For instance, if mobility_L3 had a prevalence of 10% and usual activities_L1 had a prevalence of 60%, the estimated expected conditional probability of mobility_L3 and usual activities_L1 is 6%. Then we listed all prevalent EQ-5D + C profiles of our dataset, and selected among them the pairs with contrasting results (some pairs qualify for multiple contrasts, e.g., the profile 112,313 contains 6 L1–L3 contrasts). We compared the number of L1–L3 versus L1–L3 contrasts for dimension combinations with cognition as one of the two dimensions, and calculated the relative frequency of both contrasts, i.e., the observed frequencies relative to chance frequencies. E.g., cognition level 3 and pain/discomfort level 1 versus pain/discomfort level 3 and cognition level 1. The ratio of the relative frequencies (cognition L1 & dimension × L3 as denominator) decides on dominance: if it is 1.0 then dimensions are independent, if it is < 1.0 than cognition dominates, if > 1.0 then cognition is subordinate.
Dimension dependency was additionally investigated by calculating Spearman’s rank correlation coefficients between the six EQ-5D + C dimensions.
Explanatory power analysis of all dimensions
We then predicted the EQ-VAS score from the EQ-5D dimensions, the cognitive dimension, and the socio-demographic factors. Univariate and multivariate regression analysis was applied. All descriptive EQ-5D + C dimensions were dummy coded (= standard): ‘some problems’ and ‘severe problems’ with ‘no problems’ as reference category. Separate and combined analyses were performed for participants with reported full health (EQ-5D profile of 11111) and without full health because of the combined effect of many respondents reporting to be in full health and the non-linear relations in the upper part of the scale. Only complete responses of the EQ-5D, cognition question, and EQ-VAS were selected for analysis.
Firstly, we performed univariate regression analyses and predicted the EQ-VAS with the EQ-5D and cognition attributes. Subsequently, a multivariate regression analyses model was constructed including the original EQ-5D attributes. In the second step, the cognition attributes were added to the model in order to examine the additive effect. Multivariate regression analysis was also used to assess the explanatory power of any set of combinations of five of the six EQ-5D + C dimensions.
Secondly, the EQ-5D attributes, cognition attributes, and all socio-demographic characteristics were simultaneously offered (forced entry) to a multivariate regression model explaining the EQ-VAS score. The initial model contained first-degree interactions. The backward deletion strategy was employed, starting from a model with 16 variables. We deleted non-significant predictors from the model until only significant predictors remained (p < 0.05). The regression analyses were repeated for patients with specific injury categories to explore the effect of the cognition dimension among patients with and without traumatic brain injury (clinical known-group comparison).

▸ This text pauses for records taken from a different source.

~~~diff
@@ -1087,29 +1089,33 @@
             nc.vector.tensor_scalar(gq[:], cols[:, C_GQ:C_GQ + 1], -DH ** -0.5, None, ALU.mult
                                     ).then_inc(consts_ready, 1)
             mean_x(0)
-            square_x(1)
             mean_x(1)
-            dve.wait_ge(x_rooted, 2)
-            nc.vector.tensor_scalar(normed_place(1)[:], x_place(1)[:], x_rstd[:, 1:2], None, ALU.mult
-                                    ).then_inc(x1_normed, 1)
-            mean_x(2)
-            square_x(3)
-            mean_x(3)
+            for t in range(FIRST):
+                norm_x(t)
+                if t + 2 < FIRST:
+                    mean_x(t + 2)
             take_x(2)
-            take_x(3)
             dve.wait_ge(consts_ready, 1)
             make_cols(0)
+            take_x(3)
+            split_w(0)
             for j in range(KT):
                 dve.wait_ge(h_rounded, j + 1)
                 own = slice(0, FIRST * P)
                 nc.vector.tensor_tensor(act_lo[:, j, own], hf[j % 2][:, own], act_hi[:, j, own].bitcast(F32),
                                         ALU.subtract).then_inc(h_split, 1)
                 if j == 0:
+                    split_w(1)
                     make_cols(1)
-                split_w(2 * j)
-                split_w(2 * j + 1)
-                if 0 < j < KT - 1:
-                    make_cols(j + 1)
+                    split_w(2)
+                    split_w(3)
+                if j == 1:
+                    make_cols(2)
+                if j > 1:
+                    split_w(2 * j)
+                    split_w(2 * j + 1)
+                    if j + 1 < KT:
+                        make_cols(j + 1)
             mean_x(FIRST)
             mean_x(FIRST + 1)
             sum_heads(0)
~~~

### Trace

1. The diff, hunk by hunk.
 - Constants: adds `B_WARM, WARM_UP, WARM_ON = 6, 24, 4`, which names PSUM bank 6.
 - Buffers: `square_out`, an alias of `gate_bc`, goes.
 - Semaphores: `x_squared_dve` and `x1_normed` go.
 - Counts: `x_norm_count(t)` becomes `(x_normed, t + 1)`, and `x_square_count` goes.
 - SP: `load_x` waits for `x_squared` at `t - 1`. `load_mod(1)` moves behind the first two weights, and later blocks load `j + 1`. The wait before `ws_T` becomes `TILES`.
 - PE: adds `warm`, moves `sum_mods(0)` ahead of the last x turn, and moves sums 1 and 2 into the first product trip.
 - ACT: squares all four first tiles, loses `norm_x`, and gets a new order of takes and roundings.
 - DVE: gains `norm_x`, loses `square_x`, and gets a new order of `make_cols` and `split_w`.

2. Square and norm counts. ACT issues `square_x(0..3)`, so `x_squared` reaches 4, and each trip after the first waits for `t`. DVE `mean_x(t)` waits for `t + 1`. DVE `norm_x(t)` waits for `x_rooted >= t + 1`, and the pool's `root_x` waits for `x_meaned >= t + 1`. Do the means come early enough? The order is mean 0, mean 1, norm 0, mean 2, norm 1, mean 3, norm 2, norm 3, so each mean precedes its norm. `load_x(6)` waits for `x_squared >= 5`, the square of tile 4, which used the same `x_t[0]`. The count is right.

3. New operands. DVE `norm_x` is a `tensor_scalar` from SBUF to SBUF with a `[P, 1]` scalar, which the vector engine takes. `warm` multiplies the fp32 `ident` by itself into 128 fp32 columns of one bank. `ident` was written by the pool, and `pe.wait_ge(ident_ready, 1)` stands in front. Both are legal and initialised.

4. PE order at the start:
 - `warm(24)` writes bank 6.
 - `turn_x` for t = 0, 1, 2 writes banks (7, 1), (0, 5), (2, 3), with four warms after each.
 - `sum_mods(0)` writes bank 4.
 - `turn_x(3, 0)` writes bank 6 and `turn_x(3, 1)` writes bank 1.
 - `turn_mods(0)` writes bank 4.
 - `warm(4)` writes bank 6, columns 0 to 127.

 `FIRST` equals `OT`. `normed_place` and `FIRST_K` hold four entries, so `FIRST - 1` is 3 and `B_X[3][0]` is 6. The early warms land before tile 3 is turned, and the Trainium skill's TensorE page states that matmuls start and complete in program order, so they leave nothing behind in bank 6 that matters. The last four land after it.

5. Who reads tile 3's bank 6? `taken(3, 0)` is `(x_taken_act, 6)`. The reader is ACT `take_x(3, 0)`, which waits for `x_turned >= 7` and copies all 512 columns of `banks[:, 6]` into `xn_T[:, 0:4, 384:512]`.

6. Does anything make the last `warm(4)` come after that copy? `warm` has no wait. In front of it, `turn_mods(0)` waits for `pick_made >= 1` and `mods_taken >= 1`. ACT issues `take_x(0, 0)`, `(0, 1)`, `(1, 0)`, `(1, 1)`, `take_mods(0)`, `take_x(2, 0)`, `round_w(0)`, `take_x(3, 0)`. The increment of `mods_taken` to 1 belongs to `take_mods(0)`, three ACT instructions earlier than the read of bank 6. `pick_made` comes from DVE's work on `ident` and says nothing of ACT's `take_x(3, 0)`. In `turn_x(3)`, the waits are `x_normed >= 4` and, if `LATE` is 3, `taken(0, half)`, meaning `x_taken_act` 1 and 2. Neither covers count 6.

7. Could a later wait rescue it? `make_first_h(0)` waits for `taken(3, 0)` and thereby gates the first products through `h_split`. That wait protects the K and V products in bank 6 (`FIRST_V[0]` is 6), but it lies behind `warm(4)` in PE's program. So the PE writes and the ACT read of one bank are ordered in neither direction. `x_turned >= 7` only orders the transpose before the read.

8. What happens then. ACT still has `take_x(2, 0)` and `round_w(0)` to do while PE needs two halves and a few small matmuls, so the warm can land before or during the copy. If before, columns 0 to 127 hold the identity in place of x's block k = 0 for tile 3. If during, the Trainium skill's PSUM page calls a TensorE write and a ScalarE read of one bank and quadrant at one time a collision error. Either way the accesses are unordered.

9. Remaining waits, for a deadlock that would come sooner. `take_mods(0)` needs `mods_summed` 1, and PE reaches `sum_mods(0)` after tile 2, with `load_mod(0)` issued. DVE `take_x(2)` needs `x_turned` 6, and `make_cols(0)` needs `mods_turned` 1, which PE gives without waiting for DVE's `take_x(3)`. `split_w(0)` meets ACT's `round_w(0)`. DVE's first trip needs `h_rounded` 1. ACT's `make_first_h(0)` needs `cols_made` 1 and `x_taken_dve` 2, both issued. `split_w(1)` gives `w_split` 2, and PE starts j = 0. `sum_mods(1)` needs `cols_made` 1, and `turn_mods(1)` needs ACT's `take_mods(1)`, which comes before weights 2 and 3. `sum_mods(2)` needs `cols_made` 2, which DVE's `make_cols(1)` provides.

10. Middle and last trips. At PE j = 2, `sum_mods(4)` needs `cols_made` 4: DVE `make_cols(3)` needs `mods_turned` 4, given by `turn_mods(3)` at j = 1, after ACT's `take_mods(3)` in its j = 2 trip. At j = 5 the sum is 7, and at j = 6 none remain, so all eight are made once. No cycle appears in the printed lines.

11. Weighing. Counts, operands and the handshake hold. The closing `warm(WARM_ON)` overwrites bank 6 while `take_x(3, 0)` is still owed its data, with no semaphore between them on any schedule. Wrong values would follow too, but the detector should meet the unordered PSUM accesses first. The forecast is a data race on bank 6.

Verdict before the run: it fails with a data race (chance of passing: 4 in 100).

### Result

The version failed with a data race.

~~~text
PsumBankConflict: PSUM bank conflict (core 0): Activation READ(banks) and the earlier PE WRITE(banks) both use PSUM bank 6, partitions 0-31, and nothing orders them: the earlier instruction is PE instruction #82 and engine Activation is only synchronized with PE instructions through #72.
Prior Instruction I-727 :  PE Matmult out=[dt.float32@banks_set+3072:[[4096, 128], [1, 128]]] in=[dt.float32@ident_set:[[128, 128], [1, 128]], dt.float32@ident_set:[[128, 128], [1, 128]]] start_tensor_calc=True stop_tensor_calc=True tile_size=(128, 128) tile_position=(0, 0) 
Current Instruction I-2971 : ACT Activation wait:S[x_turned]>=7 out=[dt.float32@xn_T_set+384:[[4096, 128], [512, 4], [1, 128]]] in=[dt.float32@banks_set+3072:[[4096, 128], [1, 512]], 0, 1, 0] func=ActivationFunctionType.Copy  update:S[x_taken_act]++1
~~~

All analyses were conducted using SPSS V.24 (Statistical Package for Social Sciences, Chicago, Illinois, USA).
The following hypotheses were formulated:
1.
There are no redundancies and dependency patterns in the domains of the EQ-5D-3L, but they may exist when cognition domain is added.
2.
There is no added descriptive value of cognitive information, i.e., the coefficient size of cognitive information (in cross-sectional explanatory analysis) is smaller than that of the least important EQ-5D3L domain, regardless whether socio-demographics are added.
3.
The explanatory power of the EQ-5D + C is higher compared to the EQ-5D in TBI patients due to specific cognitive symptoms after TBI.